So Kathleen and I went to the skating party.
Neither of us actually skated – Kathleen doesn’t know how, and I haven’t skated in probably close to 20 years.
When I was a kid there was a local community recreation building – known most commonly simply as “The Building” – which in the non-winter months was used for things like basketball and roller skating, and in the winter was frozen over and used for ice skating and hockey.
And yes, I did play hockey. I was a decent goalie, as my head would naturally draw any slapshots straight toward it.
Of course, it’s worth mentioning that my brother Stuart was one of the few people who could actually manage a decent slapshot, and, if he was on the opposing team, he generally aimed them for my head anyway, so my cranial magnetism was kind of irrelevant.
For the record, even a soft puck can hurt if it hits you hard enough.
Lacking natural grace, I was never a terribly skillful skater, but I could at least manage to remain upright most of the time.
I remember one night of skating in which we were playing “It” or, if you prefer, “Tag,” which is considerably more challenging on ice skates, and all of the other kids decided to gang up on me to insure that I was always “it.” Little did I know that it was the pale harbinger of torments to come.
Anyway, tonight’s outing did not involve breahtlessly chasing after my cruel and vicious peers in an effort to no longer be it, but it was kind of marred by the fact that it was cold and rainy and that it was held at an outdoor rink.
We talked to David, of course, and a few other people, but for much of it we were standing sort of off to the side near the hot cocoa and cookies.

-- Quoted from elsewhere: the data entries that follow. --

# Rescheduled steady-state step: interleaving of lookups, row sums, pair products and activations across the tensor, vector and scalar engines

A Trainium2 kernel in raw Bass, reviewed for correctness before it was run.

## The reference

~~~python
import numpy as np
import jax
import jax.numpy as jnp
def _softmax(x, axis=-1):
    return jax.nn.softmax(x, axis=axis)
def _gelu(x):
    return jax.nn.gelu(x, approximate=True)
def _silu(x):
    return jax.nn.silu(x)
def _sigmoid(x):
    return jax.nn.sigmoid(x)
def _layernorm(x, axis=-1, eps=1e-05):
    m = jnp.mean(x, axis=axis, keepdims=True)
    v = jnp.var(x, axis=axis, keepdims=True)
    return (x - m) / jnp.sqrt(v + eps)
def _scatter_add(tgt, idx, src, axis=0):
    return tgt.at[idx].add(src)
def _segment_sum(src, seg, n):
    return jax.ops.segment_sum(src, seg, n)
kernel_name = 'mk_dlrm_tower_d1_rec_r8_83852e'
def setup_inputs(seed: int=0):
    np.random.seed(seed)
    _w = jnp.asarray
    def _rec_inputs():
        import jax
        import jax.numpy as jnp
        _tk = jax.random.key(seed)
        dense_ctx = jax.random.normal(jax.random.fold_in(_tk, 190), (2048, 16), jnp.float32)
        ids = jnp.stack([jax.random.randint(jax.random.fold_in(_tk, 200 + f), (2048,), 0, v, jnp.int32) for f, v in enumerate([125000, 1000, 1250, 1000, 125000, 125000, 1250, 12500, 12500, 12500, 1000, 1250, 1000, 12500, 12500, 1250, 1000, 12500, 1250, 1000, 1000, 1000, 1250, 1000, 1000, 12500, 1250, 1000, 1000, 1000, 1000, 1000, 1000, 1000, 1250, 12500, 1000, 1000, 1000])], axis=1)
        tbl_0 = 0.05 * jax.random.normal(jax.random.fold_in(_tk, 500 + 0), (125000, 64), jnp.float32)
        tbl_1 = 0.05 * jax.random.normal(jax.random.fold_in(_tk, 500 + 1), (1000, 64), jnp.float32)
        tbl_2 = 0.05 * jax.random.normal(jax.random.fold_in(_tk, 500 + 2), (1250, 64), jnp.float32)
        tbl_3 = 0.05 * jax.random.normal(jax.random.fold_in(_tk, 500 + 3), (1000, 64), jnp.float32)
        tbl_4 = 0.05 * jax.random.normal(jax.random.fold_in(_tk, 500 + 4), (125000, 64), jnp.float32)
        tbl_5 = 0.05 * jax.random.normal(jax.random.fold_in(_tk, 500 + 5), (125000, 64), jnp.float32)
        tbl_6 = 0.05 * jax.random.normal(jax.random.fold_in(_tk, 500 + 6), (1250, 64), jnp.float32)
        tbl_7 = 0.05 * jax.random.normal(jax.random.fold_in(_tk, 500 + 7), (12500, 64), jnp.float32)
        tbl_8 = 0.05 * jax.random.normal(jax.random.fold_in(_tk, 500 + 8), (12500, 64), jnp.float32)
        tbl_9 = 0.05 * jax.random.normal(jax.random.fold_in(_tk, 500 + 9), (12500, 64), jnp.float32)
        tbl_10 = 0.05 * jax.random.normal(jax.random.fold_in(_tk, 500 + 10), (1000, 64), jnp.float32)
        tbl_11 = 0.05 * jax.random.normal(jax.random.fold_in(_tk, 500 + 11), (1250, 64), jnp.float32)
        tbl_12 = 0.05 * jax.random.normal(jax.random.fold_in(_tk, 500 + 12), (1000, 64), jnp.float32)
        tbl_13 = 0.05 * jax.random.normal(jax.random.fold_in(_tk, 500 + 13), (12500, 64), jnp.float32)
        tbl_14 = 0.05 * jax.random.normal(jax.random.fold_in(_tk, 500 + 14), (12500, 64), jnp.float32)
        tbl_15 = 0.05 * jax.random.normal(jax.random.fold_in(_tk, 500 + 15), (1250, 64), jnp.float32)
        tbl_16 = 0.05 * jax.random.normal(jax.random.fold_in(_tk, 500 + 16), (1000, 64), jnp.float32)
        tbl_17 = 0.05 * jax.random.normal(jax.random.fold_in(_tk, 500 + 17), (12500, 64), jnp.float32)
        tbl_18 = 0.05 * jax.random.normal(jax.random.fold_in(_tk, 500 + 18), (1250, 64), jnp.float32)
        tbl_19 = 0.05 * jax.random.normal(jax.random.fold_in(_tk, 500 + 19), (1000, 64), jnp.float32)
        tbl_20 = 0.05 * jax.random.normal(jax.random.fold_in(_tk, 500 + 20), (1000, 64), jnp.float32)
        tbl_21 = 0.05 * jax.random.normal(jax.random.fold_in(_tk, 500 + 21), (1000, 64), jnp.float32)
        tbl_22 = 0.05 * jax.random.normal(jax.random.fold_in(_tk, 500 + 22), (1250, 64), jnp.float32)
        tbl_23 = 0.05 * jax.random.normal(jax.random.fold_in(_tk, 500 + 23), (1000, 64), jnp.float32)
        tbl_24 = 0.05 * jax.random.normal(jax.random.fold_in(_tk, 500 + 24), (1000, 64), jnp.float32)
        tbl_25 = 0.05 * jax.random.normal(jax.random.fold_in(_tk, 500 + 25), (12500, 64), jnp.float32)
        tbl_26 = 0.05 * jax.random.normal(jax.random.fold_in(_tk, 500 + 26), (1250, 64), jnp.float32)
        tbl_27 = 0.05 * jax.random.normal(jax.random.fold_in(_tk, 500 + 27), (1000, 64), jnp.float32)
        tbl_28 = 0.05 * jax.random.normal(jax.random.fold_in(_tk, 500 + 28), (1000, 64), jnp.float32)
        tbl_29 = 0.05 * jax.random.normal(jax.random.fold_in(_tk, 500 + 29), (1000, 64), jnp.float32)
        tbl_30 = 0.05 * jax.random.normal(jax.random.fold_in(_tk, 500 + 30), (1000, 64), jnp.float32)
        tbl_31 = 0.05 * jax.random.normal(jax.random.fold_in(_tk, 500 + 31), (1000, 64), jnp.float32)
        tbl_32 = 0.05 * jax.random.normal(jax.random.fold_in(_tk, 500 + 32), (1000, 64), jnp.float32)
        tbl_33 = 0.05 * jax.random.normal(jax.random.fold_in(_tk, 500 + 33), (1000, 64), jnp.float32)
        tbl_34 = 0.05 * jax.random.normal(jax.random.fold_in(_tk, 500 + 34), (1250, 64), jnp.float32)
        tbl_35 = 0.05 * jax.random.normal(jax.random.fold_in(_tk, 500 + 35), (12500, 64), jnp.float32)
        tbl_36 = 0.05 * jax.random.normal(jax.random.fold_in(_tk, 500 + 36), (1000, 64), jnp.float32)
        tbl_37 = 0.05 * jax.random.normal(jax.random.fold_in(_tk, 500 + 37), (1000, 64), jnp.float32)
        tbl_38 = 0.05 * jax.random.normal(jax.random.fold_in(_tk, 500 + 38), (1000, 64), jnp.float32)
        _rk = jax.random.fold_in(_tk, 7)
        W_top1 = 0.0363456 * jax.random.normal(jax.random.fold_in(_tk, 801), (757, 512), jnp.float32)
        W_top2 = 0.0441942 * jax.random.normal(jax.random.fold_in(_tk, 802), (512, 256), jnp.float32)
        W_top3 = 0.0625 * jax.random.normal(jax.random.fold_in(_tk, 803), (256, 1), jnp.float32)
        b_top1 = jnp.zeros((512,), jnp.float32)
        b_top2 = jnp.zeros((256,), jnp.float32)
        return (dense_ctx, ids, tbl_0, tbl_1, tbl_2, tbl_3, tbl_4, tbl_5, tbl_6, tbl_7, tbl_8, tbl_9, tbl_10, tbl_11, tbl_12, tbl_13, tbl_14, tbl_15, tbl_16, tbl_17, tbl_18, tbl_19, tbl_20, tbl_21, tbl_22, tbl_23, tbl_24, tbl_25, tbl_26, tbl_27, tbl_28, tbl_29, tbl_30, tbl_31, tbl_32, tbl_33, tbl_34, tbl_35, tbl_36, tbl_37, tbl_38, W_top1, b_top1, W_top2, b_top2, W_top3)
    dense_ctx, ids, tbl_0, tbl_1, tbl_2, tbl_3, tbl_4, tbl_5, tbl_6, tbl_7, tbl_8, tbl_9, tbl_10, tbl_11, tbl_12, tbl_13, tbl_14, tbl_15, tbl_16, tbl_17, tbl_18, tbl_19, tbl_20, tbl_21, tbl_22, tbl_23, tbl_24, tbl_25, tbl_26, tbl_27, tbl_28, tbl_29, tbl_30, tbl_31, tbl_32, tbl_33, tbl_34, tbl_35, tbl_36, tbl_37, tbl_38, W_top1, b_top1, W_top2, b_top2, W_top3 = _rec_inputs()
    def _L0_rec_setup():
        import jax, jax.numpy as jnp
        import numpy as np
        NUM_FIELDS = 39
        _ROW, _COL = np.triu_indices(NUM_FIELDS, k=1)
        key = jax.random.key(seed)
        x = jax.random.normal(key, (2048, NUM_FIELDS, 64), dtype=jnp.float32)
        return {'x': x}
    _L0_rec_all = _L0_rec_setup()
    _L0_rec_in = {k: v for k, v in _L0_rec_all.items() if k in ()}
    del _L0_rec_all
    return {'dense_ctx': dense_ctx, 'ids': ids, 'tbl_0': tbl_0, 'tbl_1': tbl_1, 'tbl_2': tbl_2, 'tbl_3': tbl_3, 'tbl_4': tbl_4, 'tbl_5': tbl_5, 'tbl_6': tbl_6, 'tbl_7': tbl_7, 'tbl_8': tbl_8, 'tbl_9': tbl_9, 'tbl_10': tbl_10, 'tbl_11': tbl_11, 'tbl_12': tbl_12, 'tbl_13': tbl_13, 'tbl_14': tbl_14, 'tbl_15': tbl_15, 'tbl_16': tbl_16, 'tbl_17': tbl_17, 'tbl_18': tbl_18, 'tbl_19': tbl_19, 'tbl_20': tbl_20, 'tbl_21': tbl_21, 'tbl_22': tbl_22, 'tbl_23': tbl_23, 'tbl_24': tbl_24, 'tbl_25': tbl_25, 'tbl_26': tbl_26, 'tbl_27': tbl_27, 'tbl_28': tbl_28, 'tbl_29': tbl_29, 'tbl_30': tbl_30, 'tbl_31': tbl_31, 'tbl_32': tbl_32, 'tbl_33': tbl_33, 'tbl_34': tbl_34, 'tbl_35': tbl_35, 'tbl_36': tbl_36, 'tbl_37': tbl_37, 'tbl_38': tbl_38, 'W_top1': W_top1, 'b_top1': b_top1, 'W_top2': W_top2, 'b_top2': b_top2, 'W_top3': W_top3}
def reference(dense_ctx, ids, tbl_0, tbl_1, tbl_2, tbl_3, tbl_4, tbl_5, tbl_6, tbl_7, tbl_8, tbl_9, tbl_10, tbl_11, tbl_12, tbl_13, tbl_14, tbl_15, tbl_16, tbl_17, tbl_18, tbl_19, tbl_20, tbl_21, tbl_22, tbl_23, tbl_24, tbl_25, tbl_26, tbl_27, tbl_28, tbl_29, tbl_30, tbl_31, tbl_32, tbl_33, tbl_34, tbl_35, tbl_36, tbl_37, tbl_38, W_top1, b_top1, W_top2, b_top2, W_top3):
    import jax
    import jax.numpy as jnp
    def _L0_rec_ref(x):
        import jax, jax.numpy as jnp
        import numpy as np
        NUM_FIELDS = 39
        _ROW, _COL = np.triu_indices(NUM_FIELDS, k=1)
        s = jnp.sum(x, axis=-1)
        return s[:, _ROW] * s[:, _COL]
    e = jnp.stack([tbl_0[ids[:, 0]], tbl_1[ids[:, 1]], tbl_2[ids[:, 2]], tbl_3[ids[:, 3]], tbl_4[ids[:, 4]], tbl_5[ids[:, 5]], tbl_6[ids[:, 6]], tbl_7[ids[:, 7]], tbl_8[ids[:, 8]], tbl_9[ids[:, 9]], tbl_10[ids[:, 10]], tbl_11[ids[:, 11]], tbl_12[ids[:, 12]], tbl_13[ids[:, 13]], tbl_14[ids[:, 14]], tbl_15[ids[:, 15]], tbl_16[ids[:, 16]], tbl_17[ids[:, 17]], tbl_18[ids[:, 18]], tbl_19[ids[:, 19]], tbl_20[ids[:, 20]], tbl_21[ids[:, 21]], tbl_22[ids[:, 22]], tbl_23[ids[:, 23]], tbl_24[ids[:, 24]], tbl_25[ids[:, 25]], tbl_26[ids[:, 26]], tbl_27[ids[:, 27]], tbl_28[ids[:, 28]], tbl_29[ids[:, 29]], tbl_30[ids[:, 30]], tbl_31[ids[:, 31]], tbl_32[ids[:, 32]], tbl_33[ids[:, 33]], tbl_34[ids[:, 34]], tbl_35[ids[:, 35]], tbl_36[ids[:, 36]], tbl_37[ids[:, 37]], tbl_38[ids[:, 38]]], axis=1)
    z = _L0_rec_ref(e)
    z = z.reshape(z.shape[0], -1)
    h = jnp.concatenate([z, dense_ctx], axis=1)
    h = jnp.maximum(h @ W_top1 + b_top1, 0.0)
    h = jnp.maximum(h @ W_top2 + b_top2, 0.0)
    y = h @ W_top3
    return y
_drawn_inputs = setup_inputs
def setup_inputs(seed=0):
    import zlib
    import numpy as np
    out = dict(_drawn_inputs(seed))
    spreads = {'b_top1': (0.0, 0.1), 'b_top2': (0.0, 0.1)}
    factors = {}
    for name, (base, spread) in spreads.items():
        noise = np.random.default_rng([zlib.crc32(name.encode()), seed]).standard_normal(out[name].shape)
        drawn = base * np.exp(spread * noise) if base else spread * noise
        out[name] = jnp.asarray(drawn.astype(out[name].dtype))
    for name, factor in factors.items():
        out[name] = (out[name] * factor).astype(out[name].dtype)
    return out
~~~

Eventually we moved over to where other people were standing after Kathleen said that we looked like we were anti-social. I pointed out that we are anti-social, but we still moved over anyway.
We hung out long enough for the raffle drawing. Kathleen actually won one of the prizes.
Even though it was his party, David didn’t seem to know what the prizes actually were. When Kathleen told him it was a gift certificate he asked how much it was for and said, “That’s so cheap!” when she told him.
He asked if I was going to write about that here. I told him that I pretty much had to.
In introducing me to a few people he talked up my talent and Heroic Portraits, saying that I could probably make a living off of that alone. When I pointed out that I’ve never had any actual customers, he said that it’s because I don’t market it. Kathleen agreed.
When we were leaving, he asked if I was serious about wanting to develop Heroic Portraits.
Honestly, I don’t know. I mean, sure, it’d be cool, I guess, but the one problem I foresee is dealing with unsatisfied customers, in particular people who would give me the vaguest description of what I want, then complain when I failed to bring their vision to life.
It would be kind of difficult to keep from responding to any complaints with an angry “Draw your own damn portrait then!”
Kathleen suggested some strategies for dealing with that sort of thing.
The biggest problem with marketing the site, though, is that it sucks. I don’t really want people to go there because I know they won’t be impressed, and I just don’t seem to have the wherewithal to make it any better.
Anyway, the point is that it’s a question I’ve asked myself and I’m just not sure what the answer is.
But that was my big adventure out in the world.